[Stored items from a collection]
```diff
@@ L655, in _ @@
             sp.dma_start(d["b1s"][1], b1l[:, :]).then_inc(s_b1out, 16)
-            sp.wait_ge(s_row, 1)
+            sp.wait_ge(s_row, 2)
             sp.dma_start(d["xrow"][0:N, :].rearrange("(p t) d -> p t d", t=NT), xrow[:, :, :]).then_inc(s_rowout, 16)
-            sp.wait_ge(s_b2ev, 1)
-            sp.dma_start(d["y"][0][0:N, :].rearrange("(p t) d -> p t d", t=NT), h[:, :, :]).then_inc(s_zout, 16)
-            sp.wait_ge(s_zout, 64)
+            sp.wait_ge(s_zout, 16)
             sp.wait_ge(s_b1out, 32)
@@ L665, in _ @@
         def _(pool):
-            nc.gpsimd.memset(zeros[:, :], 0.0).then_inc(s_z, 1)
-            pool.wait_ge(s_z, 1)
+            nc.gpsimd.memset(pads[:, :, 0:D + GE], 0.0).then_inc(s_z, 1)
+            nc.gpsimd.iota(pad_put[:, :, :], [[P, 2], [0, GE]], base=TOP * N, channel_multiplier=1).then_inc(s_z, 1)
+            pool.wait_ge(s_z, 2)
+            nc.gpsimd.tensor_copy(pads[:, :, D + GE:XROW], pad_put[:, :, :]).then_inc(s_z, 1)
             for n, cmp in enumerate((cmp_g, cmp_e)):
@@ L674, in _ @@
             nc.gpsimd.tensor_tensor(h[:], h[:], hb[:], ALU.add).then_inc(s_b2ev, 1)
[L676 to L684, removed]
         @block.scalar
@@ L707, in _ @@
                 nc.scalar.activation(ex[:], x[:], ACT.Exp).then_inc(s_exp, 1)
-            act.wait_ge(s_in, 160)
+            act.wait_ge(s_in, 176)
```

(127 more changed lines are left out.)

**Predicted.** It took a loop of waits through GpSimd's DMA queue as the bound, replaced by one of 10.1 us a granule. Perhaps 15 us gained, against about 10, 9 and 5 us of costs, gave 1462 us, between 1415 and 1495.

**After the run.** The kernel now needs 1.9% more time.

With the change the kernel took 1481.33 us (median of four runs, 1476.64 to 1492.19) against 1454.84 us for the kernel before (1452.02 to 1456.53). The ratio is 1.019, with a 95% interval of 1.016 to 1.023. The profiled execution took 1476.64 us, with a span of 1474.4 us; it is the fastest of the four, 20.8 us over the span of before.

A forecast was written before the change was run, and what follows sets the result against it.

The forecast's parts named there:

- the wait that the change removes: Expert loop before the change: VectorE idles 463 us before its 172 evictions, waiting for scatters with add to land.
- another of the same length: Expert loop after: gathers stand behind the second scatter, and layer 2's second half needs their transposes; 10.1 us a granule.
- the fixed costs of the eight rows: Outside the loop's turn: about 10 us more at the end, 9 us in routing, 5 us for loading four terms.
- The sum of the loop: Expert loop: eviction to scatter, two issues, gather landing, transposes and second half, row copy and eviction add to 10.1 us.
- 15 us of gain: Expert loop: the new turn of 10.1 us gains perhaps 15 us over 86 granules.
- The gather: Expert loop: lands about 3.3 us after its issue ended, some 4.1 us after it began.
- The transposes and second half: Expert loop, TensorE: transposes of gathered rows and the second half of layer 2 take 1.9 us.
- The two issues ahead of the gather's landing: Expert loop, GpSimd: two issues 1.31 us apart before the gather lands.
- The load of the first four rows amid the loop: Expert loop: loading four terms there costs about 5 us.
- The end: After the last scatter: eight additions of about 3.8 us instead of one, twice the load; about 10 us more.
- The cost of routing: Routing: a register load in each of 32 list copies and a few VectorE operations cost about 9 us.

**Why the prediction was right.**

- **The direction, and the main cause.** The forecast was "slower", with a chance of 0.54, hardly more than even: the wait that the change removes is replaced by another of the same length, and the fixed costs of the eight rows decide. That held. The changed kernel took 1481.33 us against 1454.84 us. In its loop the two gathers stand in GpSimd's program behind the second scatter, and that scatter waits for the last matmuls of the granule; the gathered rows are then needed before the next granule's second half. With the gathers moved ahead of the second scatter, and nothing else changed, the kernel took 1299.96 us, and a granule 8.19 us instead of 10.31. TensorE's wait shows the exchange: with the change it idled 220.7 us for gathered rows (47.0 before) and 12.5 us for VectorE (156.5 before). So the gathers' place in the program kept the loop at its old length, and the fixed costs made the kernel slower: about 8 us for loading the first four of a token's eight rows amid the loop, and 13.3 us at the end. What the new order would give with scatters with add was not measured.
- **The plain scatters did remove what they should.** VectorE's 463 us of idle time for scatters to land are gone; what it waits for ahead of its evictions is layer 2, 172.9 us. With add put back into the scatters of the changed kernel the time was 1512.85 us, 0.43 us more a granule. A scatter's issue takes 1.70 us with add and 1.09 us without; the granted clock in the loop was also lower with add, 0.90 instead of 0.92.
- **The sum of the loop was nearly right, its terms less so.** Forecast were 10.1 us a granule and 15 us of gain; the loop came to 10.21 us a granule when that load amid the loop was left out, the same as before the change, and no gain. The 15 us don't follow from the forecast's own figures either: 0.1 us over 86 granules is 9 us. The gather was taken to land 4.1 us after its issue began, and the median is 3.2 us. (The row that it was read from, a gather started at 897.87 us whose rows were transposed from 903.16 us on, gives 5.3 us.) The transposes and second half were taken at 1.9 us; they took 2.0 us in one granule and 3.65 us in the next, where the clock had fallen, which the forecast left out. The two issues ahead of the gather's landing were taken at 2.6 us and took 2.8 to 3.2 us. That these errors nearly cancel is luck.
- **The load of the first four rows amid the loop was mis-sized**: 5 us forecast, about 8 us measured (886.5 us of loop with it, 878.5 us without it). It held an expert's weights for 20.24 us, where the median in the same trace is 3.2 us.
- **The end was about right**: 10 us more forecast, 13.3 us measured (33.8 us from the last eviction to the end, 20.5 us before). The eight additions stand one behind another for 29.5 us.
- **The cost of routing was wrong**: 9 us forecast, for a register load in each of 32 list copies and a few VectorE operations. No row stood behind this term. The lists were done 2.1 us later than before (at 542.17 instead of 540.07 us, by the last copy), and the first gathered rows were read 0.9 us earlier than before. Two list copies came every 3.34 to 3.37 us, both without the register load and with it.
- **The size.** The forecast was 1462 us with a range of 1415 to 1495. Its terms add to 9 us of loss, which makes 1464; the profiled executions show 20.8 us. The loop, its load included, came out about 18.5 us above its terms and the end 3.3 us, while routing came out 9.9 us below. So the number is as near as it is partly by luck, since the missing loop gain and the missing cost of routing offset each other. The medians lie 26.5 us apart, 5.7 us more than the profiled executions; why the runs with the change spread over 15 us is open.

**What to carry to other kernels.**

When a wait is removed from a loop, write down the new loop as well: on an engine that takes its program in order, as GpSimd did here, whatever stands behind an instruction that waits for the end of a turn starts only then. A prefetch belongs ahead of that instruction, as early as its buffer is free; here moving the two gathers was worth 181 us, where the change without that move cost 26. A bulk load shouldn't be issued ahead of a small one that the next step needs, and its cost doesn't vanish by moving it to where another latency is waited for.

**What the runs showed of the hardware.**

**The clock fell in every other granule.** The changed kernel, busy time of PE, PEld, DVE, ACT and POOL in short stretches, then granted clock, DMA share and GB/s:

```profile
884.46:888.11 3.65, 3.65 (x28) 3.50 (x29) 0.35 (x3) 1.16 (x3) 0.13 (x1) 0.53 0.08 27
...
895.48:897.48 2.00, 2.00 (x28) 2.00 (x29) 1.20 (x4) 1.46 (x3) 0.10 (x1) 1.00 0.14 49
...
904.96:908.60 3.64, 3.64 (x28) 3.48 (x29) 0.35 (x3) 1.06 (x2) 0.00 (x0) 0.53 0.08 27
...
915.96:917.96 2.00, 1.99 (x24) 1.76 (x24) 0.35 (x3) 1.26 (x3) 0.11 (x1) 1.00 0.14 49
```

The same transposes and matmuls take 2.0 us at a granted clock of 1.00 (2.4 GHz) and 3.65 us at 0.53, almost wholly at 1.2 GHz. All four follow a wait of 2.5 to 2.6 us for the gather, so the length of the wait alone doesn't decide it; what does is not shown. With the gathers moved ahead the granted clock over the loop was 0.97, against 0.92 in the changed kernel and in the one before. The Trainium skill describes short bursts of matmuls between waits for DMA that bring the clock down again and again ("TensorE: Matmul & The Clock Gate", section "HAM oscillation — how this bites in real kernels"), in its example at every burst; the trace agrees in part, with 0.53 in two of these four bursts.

§ **Task directions**: Within the entries above, how many lines contain "operations"? Respond with the number only.

§ **Answer box**: 2